Dynamics of ZnO nanowires immersed in in-plane switching liquid crystal cells

TL;DR

This study explores the behavior of ZnO nanowires in liquid crystal cells under electric fields through combined numerical simulations and experiments, revealing the interplay of electric and elastic torques on nanowire dynamics.

Contribution

It provides new insights into nanowire-liquid crystal interactions by integrating experimental observations with numerical modeling under electric switching conditions.

Findings

Nanowire dynamics are governed by dielectrophoretic and elastic torques.

Experimental and simulated results show consistent nanowire motion patterns.

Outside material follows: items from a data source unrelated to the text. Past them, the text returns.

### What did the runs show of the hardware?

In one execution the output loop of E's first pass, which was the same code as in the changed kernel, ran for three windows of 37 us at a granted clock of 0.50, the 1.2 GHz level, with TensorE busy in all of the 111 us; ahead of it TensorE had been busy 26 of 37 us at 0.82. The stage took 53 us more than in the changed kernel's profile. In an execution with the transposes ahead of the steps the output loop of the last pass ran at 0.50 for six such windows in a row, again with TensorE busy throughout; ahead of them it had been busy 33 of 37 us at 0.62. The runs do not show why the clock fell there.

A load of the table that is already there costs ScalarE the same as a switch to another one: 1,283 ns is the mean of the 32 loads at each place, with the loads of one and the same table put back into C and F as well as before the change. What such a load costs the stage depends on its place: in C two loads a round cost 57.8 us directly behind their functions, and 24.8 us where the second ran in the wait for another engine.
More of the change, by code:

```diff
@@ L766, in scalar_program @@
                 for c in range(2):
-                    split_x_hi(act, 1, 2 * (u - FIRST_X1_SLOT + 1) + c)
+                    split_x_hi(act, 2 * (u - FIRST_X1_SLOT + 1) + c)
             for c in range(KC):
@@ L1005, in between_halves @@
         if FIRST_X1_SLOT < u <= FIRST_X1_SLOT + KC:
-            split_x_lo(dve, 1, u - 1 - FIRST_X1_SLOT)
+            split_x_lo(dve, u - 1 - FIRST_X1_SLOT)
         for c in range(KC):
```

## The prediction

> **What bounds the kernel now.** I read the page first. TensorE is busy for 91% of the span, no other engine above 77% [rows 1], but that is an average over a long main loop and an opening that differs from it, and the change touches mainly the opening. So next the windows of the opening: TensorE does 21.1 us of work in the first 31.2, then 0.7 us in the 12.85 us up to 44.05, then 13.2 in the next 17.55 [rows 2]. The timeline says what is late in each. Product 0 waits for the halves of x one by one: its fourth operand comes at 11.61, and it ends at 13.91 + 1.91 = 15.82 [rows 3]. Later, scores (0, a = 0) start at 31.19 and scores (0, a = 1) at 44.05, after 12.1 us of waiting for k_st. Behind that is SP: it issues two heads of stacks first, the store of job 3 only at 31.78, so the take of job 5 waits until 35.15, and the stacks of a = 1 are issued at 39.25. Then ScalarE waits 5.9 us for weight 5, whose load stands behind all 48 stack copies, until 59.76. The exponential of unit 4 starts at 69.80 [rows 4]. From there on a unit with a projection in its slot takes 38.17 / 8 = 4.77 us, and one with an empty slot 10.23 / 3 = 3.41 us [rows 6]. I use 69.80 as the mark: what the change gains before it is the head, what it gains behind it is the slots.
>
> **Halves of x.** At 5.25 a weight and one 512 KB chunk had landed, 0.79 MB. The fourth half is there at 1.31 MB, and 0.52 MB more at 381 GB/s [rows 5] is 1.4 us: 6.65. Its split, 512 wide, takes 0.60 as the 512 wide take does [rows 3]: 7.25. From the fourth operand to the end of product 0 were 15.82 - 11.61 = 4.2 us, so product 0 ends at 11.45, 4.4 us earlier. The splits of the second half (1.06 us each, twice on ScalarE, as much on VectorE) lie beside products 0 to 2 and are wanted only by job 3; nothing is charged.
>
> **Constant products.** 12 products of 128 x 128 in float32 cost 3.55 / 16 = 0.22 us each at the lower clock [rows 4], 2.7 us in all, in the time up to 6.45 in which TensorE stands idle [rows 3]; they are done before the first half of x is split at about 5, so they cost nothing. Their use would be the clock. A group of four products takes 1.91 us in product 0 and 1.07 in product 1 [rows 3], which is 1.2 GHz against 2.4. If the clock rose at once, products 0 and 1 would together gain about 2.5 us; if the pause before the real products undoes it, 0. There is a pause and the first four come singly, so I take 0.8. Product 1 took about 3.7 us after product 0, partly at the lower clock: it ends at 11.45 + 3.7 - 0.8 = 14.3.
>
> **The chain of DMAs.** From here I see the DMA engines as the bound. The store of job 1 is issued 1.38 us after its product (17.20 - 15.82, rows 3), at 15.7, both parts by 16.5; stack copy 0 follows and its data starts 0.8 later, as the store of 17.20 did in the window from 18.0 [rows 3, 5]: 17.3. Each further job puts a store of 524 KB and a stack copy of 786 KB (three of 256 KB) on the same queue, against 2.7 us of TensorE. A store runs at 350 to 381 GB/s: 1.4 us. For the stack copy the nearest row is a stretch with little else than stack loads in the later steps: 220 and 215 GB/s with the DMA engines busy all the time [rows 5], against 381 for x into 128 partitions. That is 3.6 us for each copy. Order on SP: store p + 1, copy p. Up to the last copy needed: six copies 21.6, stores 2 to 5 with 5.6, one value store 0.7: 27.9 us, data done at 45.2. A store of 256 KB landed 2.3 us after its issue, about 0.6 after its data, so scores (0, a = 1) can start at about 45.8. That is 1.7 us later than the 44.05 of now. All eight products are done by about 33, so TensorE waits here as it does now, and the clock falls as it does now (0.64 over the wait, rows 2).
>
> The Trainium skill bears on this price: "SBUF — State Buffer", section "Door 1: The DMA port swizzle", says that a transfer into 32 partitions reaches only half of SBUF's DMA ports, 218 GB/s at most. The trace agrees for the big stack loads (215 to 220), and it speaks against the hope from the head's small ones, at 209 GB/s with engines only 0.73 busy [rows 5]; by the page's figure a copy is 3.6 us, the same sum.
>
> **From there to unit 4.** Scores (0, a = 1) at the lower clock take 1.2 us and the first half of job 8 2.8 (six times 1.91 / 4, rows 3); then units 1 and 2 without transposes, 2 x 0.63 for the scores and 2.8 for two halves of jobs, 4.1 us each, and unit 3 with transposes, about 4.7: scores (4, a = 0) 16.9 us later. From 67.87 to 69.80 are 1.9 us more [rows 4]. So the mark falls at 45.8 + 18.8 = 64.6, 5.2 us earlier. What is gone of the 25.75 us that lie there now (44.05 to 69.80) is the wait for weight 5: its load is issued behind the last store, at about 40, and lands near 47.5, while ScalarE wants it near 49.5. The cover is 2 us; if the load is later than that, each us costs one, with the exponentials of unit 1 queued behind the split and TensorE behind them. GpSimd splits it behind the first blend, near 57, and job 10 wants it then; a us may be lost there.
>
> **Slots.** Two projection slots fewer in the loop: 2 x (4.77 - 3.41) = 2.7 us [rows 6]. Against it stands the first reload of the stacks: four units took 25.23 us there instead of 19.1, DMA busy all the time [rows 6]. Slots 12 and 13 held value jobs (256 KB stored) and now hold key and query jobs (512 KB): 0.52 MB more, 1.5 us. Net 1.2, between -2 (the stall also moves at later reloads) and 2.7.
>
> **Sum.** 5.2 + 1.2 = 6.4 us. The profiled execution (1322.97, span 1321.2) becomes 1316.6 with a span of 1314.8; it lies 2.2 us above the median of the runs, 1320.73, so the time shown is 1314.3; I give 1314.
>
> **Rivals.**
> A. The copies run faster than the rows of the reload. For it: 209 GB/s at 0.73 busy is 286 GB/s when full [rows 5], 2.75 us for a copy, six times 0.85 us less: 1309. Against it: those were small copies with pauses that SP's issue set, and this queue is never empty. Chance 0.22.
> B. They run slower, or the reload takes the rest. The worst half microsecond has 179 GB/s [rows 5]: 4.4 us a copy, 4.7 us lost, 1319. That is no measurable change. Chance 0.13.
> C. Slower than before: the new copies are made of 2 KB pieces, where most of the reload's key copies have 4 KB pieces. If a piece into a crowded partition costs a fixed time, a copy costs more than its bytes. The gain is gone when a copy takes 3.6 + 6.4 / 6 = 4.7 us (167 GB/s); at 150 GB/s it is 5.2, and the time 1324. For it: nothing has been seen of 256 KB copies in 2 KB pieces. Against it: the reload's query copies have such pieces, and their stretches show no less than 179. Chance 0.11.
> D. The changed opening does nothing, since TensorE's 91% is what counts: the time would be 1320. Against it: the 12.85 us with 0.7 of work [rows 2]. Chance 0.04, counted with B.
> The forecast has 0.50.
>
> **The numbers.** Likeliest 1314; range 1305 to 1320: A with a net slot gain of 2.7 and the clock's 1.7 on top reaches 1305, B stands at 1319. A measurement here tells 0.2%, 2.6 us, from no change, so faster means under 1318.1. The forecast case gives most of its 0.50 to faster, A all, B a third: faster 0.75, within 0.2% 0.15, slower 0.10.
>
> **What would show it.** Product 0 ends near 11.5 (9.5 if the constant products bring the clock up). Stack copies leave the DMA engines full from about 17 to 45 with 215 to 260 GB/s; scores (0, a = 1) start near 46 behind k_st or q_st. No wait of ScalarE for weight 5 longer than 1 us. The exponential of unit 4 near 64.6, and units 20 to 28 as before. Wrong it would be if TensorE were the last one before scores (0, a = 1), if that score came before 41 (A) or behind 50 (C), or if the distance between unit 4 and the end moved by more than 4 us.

Liquid crystal phase influences nanowire relaxation and response.

Abstract

We investigated both numerically and experimentally the dynamics of individual ZnO nanowires immersed in an in-plane switching (IPS) 4-Cyano-4-pentylbiphenyl (5CB) liquid crystal cell under switching electric fields. Comparing the motion of nanowires captured by a high-speed CCD camera with the simulated results allows the interaction among nanowires, liquid crystals and external electric field to be studied. Our results show that in the nematic phase, the relaxation and response of a nanowire are both controlled by both the dielectrophoretic torque induced by the external electric field and the elastic torque arising from the liquid crystals.